* Aim of the exercise *
The line with "src.unsqueeze(0).broadcast_to([P, 2, N])", the line with "ALU.is_equal, ALU.mult).then_inc(picked, 1)", and all lines between them in the material below: return these exactly, and no others.
─── Data shown ───
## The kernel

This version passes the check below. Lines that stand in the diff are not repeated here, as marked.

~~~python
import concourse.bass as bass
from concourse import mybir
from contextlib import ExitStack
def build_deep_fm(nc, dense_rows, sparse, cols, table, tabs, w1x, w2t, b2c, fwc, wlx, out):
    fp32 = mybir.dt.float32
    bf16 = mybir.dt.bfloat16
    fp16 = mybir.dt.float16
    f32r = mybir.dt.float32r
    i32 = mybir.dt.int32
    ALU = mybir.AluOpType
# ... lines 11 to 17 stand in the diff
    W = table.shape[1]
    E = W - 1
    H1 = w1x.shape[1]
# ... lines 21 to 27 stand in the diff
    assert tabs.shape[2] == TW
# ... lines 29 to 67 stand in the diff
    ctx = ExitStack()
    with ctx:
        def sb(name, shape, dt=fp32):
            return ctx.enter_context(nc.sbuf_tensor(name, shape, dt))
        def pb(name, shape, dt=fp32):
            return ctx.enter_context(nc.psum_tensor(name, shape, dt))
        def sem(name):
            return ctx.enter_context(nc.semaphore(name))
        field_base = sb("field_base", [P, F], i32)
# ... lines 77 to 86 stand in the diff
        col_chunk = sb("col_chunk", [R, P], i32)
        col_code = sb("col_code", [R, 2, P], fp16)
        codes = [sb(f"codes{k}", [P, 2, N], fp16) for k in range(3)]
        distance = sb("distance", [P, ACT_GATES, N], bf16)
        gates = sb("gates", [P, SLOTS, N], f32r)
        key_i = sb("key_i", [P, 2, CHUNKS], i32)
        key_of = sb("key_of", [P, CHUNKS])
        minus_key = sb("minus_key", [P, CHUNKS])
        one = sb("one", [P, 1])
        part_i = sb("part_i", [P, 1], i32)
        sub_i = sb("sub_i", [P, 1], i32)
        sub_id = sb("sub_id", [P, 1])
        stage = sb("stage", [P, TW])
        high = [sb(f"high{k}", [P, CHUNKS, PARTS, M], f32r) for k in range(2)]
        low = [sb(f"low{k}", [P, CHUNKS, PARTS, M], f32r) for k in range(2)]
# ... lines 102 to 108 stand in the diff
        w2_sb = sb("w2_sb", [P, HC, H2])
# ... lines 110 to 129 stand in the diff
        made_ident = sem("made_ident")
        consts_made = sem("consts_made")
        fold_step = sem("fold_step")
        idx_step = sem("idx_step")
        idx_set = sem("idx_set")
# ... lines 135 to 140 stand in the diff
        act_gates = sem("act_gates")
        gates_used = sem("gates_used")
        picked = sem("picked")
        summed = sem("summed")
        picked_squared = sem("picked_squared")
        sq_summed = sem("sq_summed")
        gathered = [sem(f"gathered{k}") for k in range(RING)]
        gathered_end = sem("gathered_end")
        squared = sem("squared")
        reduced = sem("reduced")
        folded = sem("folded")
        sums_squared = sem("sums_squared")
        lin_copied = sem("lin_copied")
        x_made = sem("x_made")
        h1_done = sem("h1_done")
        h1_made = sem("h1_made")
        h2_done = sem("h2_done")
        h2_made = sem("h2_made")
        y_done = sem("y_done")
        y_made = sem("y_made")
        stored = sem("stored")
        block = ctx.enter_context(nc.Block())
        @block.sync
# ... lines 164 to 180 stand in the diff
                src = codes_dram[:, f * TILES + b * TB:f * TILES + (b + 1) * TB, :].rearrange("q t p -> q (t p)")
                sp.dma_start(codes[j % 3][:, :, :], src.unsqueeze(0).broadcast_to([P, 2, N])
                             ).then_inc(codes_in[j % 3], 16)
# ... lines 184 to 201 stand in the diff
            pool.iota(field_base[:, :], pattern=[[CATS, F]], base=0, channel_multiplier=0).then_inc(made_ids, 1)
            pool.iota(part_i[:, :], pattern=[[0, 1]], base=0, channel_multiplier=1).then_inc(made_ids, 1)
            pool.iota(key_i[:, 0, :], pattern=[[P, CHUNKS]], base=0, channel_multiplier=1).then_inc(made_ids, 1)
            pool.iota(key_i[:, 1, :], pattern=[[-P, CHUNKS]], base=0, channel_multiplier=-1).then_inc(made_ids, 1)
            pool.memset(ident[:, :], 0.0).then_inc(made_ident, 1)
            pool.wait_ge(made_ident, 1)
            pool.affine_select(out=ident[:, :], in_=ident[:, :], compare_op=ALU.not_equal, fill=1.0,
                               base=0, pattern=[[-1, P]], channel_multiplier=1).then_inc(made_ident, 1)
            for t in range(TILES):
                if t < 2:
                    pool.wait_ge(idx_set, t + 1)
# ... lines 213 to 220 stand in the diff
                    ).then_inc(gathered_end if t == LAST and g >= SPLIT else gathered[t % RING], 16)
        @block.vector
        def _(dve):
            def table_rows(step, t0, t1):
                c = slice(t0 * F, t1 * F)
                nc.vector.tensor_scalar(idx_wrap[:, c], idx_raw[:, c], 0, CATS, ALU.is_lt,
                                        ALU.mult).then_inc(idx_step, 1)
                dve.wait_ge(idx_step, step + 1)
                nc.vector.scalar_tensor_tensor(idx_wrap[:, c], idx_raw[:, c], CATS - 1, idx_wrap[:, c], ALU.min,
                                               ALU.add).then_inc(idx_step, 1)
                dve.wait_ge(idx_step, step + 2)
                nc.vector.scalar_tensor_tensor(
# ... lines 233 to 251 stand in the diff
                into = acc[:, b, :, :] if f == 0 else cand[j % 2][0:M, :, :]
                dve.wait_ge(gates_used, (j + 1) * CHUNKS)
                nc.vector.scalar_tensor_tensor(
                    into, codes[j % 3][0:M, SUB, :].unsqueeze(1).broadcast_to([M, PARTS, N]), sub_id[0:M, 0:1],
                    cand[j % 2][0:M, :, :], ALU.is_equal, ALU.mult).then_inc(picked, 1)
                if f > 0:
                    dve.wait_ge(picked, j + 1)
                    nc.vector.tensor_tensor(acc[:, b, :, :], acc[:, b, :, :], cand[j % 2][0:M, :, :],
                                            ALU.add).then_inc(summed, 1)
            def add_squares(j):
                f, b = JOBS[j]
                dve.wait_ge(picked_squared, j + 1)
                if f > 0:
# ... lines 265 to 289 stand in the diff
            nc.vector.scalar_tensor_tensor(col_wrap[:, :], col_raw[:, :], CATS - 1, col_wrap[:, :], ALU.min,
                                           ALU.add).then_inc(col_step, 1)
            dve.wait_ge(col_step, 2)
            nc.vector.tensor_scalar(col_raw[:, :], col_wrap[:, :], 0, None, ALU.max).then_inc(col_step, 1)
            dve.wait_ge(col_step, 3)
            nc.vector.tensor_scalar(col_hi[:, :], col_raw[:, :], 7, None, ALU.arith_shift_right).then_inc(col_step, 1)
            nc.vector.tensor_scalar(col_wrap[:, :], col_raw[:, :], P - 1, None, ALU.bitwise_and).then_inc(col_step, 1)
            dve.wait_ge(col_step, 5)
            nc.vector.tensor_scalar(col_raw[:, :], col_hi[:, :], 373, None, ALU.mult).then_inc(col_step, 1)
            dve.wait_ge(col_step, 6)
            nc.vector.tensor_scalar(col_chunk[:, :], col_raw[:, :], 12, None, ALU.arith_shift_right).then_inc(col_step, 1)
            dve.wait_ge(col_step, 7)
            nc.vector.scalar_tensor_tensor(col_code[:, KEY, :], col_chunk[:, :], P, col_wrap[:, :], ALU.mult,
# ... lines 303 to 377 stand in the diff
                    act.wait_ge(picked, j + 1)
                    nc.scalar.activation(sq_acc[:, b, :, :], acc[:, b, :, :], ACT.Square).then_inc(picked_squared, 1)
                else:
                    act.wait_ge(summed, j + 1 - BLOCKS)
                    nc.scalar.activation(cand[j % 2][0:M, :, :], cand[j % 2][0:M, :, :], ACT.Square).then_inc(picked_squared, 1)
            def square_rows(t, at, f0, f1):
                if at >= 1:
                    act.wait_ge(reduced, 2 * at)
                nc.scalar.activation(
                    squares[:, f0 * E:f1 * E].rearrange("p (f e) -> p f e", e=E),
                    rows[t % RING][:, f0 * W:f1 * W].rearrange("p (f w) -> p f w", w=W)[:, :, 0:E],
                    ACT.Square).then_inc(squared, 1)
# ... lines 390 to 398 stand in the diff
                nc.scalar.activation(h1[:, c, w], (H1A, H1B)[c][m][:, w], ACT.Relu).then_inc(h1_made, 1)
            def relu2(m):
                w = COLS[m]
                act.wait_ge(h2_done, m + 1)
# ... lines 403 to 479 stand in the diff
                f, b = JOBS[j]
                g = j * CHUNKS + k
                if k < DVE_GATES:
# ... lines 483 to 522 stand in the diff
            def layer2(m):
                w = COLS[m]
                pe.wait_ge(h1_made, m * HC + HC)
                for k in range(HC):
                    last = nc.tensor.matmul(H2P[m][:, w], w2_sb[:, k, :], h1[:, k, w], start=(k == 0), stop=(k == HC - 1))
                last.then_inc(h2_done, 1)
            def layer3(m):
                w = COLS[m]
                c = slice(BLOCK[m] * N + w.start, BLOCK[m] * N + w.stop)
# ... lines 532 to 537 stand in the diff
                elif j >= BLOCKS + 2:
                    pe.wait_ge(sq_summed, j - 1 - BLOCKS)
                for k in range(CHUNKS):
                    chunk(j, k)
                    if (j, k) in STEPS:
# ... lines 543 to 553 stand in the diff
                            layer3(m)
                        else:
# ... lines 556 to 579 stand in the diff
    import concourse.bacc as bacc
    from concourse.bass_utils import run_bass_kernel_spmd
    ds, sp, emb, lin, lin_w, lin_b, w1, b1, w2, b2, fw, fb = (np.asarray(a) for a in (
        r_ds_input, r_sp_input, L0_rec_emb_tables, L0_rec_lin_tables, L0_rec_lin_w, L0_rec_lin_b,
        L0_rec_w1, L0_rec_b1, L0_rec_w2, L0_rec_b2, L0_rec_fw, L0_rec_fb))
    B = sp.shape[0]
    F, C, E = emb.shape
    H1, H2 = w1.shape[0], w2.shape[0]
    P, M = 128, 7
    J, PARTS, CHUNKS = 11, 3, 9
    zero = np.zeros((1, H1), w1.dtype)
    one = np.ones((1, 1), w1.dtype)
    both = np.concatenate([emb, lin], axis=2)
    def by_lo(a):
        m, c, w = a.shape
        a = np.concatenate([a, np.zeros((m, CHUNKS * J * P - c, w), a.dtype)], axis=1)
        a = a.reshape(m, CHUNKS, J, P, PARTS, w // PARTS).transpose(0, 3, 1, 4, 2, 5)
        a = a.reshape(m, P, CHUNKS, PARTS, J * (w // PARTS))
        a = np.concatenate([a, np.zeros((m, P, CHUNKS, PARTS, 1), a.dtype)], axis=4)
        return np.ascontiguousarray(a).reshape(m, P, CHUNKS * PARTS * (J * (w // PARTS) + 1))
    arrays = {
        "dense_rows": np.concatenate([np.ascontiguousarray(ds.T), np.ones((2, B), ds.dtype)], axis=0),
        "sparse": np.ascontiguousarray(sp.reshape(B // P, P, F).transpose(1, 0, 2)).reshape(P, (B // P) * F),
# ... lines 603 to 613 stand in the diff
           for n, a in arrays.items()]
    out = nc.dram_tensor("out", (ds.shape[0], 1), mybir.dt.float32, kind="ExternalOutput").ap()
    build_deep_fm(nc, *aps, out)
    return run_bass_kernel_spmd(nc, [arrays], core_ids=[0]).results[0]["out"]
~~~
───
* Response *
                sp.dma_start(codes[j % 3][:, :, :], src.unsqueeze(0).broadcast_to([P, 2, N])
                             ).then_inc(codes_in[j % 3], 16)
# ... lines 184 to 201 stand in the diff
            pool.iota(field_base[:, :], pattern=[[CATS, F]], base=0, channel_multiplier=0).then_inc(made_ids, 1)
            pool.iota(part_i[:, :], pattern=[[0, 1]], base=0, channel_multiplier=1).then_inc(made_ids, 1)
            pool.iota(key_i[:, 0, :], pattern=[[P, CHUNKS]], base=0, channel_multiplier=1).then_inc(made_ids, 1)
            pool.iota(key_i[:, 1, :], pattern=[[-P, CHUNKS]], base=0, channel_multiplier=-1).then_inc(made_ids, 1)
            pool.memset(ident[:, :], 0.0).then_inc(made_ident, 1)
            pool.wait_ge(made_ident, 1)
            pool.affine_select(out=ident[:, :], in_=ident[:, :], compare_op=ALU.not_equal, fill=1.0,
                               base=0, pattern=[[-1, P]], channel_multiplier=1).then_inc(made_ident, 1)
            for t in range(TILES):
                if t < 2:
                    pool.wait_ge(idx_set, t + 1)
# ... lines 213 to 220 stand in the diff
                    ).then_inc(gathered_end if t == LAST and g >= SPLIT else gathered[t % RING], 16)
        @block.vector
        def _(dve):
            def table_rows(step, t0, t1):
                c = slice(t0 * F, t1 * F)
                nc.vector.tensor_scalar(idx_wrap[:, c], idx_raw[:, c], 0, CATS, ALU.is_lt,
                                        ALU.mult).then_inc(idx_step, 1)
                dve.wait_ge(idx_step, step + 1)
                nc.vector.scalar_tensor_tensor(idx_wrap[:, c], idx_raw[:, c], CATS - 1, idx_wrap[:, c], ALU.min,
                                               ALU.add).then_inc(idx_step, 1)
                dve.wait_ge(idx_step, step + 2)
                nc.vector.scalar_tensor_tensor(
# ... lines 233 to 251 stand in the diff
                into = acc[:, b, :, :] if f == 0 else cand[j % 2][0:M, :, :]
                dve.wait_ge(gates_used, (j + 1) * CHUNKS)
                nc.vector.scalar_tensor_tensor(
                    into, codes[j % 3][0:M, SUB, :].unsqueeze(1).broadcast_to([M, PARTS, N]), sub_id[0:M, 0:1],
                    cand[j % 2][0:M, :, :], ALU.is_equal, ALU.mult).then_inc(picked, 1)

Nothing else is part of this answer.